SPEAKER_02I think I think it's definitely guaranteed to that people will take too much risk because it's the it's the incentive structure, right? I mean, you know, bankers are typically there for a relatively short period of time. They get paid a bonus at the end of every year. And once they're no longer there, they're not personally on the hook. So I think the incentive is just take more risk than you should and hope it's going to be fine for the next, say, five to ten years, and then you retire. So I think it's a bit of a strange structure.
Gold Revaluation And Gold Notes
SPEAKER_02Now, you also talked about something else, um, which is US dollar re uh or rather the gold revaluation by the US government. And my my view on that, I think, might differ slightly from yours. I don't think they're going to do it. So the the US government has got a ton of gold, I don't know how many million ounces, 200 and something million ounces, I think.
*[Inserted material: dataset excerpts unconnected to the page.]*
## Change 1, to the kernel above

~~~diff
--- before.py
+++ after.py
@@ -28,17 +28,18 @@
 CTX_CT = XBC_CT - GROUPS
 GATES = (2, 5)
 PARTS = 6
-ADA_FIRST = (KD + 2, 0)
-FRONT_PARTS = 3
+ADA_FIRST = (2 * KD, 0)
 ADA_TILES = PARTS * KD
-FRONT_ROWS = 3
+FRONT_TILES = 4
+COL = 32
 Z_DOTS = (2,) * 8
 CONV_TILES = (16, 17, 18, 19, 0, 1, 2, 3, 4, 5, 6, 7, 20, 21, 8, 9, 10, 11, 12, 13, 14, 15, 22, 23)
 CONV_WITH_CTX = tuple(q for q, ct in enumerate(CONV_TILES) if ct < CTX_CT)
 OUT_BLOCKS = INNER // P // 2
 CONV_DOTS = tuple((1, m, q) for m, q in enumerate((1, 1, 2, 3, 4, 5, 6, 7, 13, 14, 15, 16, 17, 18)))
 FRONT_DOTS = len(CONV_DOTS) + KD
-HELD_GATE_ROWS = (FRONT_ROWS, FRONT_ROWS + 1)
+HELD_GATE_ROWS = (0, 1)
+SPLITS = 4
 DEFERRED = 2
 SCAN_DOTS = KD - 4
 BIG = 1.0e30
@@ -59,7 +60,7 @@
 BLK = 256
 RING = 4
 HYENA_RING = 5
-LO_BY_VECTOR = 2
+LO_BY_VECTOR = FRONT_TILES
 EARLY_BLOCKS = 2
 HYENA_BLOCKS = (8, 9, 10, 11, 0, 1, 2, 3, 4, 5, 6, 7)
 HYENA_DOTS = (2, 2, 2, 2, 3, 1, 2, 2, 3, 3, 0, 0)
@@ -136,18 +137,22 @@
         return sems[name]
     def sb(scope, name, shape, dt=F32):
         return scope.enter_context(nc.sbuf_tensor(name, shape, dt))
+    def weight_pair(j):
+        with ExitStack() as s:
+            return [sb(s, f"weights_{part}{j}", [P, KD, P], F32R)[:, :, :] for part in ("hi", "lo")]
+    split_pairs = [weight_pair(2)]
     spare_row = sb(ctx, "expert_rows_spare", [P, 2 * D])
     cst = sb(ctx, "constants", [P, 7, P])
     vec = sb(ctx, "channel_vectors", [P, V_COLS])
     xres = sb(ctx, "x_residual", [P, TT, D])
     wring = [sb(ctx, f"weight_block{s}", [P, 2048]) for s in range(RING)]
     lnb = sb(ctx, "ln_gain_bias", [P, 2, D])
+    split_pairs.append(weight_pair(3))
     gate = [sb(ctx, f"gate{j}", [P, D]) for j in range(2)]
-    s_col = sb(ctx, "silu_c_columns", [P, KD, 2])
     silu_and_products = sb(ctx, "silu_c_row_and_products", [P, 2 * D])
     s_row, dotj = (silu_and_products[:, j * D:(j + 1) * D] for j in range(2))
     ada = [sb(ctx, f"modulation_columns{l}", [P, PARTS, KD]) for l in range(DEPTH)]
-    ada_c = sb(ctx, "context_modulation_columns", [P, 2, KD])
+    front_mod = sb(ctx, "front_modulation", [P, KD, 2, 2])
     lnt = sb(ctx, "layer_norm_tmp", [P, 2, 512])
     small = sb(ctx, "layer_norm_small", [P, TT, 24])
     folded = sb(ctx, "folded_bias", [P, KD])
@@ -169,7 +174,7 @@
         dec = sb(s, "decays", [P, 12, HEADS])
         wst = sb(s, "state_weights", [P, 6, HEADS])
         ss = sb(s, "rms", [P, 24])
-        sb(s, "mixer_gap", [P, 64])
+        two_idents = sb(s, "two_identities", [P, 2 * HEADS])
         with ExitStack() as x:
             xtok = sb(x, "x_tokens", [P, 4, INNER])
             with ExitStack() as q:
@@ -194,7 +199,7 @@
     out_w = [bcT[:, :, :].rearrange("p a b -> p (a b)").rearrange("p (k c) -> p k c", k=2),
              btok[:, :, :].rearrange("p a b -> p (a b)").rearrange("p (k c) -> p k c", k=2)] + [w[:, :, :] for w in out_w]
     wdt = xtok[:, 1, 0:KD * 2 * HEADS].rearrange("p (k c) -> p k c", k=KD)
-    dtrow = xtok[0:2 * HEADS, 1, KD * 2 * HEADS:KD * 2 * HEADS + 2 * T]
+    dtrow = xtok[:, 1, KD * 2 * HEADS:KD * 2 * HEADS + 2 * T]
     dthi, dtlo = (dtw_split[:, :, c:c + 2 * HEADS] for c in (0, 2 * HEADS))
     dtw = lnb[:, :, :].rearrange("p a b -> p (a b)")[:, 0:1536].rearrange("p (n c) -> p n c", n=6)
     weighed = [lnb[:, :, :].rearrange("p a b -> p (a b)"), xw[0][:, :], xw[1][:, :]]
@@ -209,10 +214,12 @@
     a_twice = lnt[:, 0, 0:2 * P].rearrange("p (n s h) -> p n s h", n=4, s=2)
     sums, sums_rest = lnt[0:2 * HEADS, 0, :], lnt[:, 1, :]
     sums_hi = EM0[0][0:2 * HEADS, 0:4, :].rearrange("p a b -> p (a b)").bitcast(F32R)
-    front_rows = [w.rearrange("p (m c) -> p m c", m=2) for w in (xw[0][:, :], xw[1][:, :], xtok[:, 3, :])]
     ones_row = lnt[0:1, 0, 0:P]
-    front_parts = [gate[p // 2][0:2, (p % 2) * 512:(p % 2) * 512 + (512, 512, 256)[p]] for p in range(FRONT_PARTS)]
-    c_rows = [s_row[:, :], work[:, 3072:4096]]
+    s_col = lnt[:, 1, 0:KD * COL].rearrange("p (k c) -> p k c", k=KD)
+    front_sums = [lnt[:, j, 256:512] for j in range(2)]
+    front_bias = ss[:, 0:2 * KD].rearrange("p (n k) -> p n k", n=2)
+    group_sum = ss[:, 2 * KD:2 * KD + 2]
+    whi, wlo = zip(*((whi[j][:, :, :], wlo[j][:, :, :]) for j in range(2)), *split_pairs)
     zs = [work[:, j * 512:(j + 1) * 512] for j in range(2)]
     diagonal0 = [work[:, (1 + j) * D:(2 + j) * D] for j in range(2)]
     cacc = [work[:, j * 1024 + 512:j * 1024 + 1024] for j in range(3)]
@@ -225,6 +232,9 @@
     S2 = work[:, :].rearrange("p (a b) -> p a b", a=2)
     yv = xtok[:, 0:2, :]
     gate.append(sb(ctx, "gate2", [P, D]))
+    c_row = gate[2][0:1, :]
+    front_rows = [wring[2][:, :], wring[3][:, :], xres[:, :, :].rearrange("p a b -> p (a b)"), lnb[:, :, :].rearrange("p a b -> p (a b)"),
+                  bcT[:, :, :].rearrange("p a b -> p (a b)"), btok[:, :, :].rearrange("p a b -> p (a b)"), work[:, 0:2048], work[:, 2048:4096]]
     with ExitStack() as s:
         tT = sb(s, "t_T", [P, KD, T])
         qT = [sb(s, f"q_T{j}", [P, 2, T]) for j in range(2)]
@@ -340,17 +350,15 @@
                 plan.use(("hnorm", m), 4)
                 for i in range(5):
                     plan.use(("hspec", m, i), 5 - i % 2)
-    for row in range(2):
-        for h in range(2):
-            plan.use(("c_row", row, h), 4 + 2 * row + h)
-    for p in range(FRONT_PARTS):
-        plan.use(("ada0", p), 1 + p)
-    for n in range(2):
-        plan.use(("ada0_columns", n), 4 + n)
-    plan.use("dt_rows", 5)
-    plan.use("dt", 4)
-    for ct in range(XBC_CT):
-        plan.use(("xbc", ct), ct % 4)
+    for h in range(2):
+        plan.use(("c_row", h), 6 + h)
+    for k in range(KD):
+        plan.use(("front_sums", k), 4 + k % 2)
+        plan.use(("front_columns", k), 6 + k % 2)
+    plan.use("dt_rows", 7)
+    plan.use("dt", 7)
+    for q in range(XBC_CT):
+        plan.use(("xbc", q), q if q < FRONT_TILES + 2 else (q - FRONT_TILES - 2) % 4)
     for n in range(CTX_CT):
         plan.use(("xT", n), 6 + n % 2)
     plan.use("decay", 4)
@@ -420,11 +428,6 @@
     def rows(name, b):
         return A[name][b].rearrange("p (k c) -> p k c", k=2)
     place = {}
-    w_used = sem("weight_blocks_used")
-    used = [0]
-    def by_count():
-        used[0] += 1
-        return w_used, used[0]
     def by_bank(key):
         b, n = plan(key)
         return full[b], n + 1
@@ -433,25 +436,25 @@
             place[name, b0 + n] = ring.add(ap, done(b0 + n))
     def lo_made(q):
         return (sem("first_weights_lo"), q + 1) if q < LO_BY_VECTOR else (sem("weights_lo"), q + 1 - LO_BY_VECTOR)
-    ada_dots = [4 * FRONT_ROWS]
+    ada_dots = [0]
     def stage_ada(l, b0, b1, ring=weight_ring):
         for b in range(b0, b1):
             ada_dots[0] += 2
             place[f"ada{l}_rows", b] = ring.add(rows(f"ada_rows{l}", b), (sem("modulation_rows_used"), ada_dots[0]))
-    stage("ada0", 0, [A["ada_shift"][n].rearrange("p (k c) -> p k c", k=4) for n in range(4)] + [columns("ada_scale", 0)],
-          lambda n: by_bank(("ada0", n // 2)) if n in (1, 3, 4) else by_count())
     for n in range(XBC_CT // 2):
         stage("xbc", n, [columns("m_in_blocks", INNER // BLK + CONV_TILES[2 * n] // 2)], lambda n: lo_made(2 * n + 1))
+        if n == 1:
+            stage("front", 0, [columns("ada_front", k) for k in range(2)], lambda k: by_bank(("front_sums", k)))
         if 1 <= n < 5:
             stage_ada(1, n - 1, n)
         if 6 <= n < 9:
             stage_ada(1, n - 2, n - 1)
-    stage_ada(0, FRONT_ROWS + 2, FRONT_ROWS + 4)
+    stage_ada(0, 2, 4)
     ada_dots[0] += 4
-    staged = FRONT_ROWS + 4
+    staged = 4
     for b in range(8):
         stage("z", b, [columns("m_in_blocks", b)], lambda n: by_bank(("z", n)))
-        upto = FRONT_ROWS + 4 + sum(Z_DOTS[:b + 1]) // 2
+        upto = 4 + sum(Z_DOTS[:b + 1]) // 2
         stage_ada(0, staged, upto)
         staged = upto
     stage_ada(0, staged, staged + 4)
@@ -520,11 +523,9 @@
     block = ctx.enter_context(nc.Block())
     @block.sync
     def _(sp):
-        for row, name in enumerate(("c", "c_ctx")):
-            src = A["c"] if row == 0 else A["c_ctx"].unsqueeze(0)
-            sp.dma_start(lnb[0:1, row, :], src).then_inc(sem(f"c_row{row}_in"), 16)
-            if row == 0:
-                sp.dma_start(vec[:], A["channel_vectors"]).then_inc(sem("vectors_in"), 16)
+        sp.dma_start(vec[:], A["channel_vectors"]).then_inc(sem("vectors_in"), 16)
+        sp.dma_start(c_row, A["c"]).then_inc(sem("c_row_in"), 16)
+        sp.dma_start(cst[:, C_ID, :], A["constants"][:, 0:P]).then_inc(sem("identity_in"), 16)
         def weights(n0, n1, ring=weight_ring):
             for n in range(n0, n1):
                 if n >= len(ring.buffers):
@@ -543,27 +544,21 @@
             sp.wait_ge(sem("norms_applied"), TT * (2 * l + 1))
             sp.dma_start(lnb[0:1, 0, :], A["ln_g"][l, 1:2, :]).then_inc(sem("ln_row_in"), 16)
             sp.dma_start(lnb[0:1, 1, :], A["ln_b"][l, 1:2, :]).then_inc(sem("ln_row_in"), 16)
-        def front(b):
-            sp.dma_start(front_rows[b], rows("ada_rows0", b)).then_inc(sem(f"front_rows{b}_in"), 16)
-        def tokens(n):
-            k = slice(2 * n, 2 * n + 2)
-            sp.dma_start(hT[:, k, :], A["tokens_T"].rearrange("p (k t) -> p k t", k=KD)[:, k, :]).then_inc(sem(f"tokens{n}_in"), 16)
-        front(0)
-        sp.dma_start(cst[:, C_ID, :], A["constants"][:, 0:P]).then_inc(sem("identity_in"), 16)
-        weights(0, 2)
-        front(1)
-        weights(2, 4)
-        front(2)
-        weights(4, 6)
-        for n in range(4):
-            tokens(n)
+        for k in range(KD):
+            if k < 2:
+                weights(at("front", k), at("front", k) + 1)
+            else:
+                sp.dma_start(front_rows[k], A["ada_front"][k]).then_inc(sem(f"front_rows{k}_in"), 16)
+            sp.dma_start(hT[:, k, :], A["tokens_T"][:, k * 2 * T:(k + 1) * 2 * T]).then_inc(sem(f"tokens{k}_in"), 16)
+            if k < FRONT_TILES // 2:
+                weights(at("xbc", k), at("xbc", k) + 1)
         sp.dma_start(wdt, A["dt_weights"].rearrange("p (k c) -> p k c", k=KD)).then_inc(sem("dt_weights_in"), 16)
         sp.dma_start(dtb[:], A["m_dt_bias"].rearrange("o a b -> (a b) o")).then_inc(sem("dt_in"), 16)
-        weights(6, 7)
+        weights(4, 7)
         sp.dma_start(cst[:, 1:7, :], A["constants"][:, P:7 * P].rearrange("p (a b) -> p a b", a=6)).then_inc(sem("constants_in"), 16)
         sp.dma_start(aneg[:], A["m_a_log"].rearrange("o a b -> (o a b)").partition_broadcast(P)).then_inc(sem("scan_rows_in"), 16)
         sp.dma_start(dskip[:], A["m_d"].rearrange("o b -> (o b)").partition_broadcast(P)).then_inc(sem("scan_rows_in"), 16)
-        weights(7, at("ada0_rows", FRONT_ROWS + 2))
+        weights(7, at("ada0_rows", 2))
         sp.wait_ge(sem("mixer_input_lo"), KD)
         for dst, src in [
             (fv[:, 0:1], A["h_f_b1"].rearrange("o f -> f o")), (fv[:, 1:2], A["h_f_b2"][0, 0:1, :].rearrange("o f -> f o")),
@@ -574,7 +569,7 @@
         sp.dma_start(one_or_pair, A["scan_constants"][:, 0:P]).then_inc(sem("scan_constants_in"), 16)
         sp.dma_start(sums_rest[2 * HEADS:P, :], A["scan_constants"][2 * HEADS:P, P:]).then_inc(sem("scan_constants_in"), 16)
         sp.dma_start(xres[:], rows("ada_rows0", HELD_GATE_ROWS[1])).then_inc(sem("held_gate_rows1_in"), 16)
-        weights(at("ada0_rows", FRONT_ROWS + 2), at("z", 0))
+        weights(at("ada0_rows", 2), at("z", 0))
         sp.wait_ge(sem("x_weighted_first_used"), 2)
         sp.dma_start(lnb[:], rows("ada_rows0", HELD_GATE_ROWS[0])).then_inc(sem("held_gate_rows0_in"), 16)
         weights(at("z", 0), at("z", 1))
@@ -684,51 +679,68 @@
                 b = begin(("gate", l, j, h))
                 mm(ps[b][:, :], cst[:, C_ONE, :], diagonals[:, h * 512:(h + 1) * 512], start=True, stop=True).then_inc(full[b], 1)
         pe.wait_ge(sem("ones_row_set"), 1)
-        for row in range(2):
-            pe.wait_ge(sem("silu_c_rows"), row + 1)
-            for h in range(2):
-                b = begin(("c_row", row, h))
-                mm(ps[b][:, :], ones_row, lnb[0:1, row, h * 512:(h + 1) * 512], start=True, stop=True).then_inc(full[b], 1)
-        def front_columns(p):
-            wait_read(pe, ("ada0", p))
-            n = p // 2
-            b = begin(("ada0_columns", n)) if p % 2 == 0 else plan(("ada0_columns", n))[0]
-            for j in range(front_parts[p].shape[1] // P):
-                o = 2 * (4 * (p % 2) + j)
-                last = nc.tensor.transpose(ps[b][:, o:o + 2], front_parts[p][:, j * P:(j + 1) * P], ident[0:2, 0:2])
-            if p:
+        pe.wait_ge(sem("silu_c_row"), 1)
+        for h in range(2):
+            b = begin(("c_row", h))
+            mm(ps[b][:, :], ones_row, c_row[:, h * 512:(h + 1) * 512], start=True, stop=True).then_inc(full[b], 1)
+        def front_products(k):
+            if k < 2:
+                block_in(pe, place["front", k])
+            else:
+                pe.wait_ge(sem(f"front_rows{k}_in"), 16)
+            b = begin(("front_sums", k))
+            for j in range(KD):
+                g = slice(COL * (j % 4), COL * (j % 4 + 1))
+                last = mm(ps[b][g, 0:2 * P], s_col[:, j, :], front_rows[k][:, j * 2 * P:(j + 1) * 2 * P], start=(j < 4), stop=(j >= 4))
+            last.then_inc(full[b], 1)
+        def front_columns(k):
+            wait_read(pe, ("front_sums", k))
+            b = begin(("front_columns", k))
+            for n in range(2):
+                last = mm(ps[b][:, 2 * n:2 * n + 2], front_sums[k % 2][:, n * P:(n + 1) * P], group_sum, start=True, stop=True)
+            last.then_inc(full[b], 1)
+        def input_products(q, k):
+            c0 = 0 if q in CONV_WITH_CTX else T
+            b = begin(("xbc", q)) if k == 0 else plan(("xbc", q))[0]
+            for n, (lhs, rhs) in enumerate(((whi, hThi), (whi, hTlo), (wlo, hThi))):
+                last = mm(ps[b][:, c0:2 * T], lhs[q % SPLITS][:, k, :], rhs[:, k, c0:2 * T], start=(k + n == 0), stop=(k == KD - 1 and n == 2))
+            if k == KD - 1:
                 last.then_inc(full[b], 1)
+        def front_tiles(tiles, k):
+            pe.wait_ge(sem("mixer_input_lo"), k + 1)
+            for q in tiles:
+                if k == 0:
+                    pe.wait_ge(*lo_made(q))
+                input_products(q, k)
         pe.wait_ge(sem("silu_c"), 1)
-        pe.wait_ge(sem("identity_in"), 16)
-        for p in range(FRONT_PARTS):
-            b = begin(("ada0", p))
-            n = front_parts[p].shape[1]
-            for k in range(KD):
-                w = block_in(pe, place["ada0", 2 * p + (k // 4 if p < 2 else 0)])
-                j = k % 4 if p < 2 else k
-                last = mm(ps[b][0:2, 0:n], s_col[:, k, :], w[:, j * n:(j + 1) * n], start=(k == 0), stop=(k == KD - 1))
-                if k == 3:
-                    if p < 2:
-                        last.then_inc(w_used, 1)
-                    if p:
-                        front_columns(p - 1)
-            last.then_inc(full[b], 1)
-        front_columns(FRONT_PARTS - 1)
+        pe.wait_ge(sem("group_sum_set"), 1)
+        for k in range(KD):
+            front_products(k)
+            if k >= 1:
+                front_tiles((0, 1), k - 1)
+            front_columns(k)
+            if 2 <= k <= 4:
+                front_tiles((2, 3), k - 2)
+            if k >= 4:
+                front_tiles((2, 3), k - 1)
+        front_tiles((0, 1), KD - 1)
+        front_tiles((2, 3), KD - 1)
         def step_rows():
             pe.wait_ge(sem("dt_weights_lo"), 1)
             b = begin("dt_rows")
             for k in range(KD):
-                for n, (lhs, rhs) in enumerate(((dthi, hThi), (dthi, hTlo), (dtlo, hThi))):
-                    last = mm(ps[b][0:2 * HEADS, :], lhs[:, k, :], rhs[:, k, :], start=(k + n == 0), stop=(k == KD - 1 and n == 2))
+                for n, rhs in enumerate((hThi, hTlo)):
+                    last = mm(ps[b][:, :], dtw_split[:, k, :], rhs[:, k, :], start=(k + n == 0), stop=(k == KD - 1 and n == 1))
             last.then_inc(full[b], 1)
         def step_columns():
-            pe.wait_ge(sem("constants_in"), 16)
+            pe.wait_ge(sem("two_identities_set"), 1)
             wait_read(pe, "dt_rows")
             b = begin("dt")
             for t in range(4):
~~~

Last time I checked, uh, and they're valued at about $40 or something like that on the books, right? So if you revalue that to today's price, of course you'd have a massive balance sheet gain. Um I think the theory behind it though is that that would somehow reduce debt. I don't think the market will buy it. I think the market is too smart to realize it. Uh, what it's actually nothing has changed. And therefore, I don't think you're going to get lower interest rates or any particular impact. So I sort of think it's a paper exercise. But I think you might have a slightly different view on that. So I'd love to hear it, Clive.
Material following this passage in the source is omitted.